Neighbors complain that this home is out of scale with the rest of the neighborhood.
Jerry Lower/The Coastal Star
By Tim Pallesen
Coastal residents are pointing to one particular oceanfront home as the example of what should be prevented in future construction.
A three-story home under construction at 344 N. Ocean Blvd. is too massive compared to neighboring homes, the Beach Property Owners Association says.
“I would have never bought my home if I knew that was going to be built there,” neighbor Kelly Barrette said at a Jan. 14 meeting to review changes to design guidelines for single-family coastal homes.
“Now we’re seeing these huge houses that are out of scale,” Barrette said. “Our rules can be a little tighter. We don’t have to be like Gulf Stream.”

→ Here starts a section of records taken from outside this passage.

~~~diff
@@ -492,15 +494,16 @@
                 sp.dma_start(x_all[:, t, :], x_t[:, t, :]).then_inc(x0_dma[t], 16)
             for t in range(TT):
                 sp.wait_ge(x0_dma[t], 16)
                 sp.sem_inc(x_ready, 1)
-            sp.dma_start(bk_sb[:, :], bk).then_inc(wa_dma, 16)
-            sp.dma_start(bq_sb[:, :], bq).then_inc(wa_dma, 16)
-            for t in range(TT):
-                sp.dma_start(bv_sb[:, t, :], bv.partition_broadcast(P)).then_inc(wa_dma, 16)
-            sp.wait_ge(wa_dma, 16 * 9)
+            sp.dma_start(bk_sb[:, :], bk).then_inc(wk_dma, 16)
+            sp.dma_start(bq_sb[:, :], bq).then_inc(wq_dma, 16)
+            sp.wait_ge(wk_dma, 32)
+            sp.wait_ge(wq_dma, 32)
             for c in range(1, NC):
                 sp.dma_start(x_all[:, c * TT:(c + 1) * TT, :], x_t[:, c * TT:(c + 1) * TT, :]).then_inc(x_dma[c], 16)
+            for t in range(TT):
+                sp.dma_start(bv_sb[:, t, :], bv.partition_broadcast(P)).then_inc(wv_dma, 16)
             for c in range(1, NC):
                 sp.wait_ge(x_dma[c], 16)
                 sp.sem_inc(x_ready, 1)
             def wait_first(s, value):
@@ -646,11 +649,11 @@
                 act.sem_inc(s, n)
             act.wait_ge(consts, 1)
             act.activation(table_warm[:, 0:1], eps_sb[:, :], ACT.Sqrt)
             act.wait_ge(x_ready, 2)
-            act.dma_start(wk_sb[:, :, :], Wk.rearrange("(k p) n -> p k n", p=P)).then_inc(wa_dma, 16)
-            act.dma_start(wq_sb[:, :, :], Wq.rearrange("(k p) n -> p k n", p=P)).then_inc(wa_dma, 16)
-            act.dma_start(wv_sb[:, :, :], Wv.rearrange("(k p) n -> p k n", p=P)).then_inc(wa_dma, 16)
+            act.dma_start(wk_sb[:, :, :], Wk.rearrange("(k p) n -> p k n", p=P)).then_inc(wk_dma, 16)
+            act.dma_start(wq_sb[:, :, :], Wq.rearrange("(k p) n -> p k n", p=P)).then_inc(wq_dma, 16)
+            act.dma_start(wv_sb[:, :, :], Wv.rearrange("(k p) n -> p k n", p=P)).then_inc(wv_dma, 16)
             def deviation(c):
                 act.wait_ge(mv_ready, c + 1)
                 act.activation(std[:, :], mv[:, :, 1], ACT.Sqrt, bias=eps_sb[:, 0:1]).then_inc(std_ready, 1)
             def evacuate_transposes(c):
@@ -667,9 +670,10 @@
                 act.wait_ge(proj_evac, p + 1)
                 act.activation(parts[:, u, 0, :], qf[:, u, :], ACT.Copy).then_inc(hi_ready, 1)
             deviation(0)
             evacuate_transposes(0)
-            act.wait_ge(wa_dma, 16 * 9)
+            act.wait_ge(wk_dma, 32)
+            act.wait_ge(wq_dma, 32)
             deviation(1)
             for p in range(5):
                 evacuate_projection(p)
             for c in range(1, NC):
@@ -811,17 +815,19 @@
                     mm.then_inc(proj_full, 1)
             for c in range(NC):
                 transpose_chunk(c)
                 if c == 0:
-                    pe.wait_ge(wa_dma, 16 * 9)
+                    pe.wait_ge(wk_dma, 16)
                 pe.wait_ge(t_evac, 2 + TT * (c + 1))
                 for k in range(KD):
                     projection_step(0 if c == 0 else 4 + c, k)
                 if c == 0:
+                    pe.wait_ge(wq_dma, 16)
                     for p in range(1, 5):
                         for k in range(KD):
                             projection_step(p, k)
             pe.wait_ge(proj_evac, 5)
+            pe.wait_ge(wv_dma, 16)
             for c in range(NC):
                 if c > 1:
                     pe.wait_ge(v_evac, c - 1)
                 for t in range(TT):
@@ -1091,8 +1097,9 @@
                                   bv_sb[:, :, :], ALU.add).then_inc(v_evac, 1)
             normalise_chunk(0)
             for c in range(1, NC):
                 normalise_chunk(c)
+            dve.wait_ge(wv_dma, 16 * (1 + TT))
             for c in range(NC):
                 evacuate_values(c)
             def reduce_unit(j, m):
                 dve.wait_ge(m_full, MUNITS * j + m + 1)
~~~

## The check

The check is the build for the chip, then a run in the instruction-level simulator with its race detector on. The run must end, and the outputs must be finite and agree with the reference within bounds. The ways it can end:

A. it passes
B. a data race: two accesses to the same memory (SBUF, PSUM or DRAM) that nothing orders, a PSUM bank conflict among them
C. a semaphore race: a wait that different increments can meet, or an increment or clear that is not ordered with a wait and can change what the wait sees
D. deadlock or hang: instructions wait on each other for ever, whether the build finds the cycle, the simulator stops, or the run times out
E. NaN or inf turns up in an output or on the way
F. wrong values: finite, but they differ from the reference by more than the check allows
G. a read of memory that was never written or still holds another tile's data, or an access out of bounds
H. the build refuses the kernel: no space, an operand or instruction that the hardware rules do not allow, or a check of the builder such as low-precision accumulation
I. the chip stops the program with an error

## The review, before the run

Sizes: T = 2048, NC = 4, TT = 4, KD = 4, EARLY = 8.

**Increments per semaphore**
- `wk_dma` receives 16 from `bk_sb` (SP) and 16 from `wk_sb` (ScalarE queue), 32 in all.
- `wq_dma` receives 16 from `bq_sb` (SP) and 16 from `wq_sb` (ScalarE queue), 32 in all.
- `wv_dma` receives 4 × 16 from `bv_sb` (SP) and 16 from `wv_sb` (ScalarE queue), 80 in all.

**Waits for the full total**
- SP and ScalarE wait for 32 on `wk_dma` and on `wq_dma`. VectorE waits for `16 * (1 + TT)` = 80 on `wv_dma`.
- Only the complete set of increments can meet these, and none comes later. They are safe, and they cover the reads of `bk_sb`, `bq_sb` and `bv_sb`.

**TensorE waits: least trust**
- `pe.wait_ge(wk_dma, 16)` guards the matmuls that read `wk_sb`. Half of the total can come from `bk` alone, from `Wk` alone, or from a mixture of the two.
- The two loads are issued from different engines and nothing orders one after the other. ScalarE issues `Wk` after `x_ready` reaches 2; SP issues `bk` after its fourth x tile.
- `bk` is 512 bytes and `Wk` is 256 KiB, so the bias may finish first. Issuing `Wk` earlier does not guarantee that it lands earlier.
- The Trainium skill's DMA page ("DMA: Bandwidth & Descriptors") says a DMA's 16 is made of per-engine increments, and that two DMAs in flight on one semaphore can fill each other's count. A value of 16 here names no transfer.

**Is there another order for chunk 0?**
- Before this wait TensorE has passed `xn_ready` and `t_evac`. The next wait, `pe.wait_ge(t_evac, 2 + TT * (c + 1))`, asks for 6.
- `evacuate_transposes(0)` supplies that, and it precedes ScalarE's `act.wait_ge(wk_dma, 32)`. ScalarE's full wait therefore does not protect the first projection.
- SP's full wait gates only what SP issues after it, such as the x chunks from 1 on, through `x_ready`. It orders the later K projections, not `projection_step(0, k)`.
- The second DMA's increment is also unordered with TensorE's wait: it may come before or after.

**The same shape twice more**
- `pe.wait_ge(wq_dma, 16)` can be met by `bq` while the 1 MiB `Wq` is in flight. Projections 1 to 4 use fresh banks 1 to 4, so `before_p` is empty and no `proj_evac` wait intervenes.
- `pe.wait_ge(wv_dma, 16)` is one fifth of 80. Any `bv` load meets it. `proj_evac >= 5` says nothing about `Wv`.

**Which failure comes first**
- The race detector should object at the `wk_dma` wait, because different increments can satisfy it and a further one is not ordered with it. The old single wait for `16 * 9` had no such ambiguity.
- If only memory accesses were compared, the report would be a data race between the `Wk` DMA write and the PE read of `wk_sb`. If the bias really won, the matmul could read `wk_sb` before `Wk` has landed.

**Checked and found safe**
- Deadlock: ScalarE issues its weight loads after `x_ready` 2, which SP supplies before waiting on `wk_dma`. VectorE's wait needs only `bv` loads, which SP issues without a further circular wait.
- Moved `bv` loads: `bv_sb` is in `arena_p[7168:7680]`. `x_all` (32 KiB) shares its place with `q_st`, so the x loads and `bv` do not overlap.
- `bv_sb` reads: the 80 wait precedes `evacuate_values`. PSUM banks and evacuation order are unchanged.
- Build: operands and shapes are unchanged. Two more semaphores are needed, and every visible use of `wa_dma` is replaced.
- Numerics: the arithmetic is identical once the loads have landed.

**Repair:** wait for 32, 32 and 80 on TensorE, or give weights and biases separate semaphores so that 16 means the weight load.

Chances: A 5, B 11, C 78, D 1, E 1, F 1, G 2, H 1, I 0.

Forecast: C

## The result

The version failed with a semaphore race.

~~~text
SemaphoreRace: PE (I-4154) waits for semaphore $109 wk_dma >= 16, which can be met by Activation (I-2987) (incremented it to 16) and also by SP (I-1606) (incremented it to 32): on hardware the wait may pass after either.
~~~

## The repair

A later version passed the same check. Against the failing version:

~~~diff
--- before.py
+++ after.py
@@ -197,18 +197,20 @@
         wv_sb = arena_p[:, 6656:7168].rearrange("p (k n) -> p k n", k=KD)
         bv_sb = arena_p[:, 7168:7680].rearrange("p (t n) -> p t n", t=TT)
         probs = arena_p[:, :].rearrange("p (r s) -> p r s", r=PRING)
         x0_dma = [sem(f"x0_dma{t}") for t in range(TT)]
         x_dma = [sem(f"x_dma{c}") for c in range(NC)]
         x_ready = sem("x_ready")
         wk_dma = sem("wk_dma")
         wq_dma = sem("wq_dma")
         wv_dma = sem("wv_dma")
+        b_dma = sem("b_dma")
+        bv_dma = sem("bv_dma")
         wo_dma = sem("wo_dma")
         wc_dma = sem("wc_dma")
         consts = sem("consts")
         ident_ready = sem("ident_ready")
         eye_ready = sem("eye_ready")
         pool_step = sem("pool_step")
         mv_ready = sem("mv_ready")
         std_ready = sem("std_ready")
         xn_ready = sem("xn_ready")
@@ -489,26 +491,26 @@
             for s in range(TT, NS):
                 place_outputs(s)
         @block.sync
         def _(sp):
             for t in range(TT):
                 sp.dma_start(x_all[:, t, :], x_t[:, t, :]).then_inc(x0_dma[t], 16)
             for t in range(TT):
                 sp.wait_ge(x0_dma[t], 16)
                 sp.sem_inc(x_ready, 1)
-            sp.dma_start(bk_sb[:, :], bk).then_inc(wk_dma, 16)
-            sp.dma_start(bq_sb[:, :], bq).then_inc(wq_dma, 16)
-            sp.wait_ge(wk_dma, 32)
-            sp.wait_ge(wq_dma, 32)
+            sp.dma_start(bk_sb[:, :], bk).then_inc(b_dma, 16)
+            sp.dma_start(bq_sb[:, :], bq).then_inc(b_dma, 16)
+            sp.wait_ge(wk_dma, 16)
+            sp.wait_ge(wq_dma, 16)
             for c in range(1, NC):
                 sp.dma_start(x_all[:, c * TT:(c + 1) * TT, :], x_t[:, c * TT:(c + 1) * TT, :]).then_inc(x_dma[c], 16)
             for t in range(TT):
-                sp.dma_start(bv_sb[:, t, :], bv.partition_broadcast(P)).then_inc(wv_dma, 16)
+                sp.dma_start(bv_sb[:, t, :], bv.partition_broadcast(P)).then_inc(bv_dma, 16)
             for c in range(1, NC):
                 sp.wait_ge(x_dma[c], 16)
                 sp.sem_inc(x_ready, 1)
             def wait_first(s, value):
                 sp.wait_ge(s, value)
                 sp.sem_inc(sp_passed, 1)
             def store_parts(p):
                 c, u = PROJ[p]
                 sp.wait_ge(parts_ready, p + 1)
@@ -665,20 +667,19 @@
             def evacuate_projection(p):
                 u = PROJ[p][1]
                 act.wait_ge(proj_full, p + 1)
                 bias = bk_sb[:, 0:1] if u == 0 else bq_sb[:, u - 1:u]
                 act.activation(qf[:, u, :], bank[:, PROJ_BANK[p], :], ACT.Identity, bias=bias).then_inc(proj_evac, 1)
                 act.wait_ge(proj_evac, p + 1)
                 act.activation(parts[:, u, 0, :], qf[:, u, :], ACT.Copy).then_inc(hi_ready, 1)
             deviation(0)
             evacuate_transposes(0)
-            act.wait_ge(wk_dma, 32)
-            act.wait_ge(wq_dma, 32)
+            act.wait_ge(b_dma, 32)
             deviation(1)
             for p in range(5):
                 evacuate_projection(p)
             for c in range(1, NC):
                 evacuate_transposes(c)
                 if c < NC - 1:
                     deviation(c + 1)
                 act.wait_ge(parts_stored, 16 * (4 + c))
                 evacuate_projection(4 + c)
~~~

The controversial 18,612-square-foot house was allowed to be larger only after the property owner paid $5.2 million to buy three adjoining lots.
“It seems that you don’t have an issue with smaller houses,” City Commission Shelly Petrolia observed at the meeting.
Petrolia suggested that future requests for larger houses on combined lots go to the city’s Site Plan Review and Appearance Board for approval. SPRAB now only reviews requests to build multifamily residential buildings.
The proposed tighter restrictions will go to the City Commission later this winter.
After the house at 344 N. Ocean was allowed five garage doors facing the street, the BPOA also wants a limit of three visible garage doors. Coastal residents were unsure on Jan. 14 whether they want restrictions on house colors.
The new restrictions will update the design guidelines approved by the city in 2005.
“Some of the things that people have done since were not envisioned in the original guidelines,” said Andy Katz, BPOA vice president.
Current guidelines prohibit Quonset huts and geodesic domes. Modern architecture is discouraged, but not prohibited, in favor of a more Bermuda-style architecture with windows and upper-floor setbacks.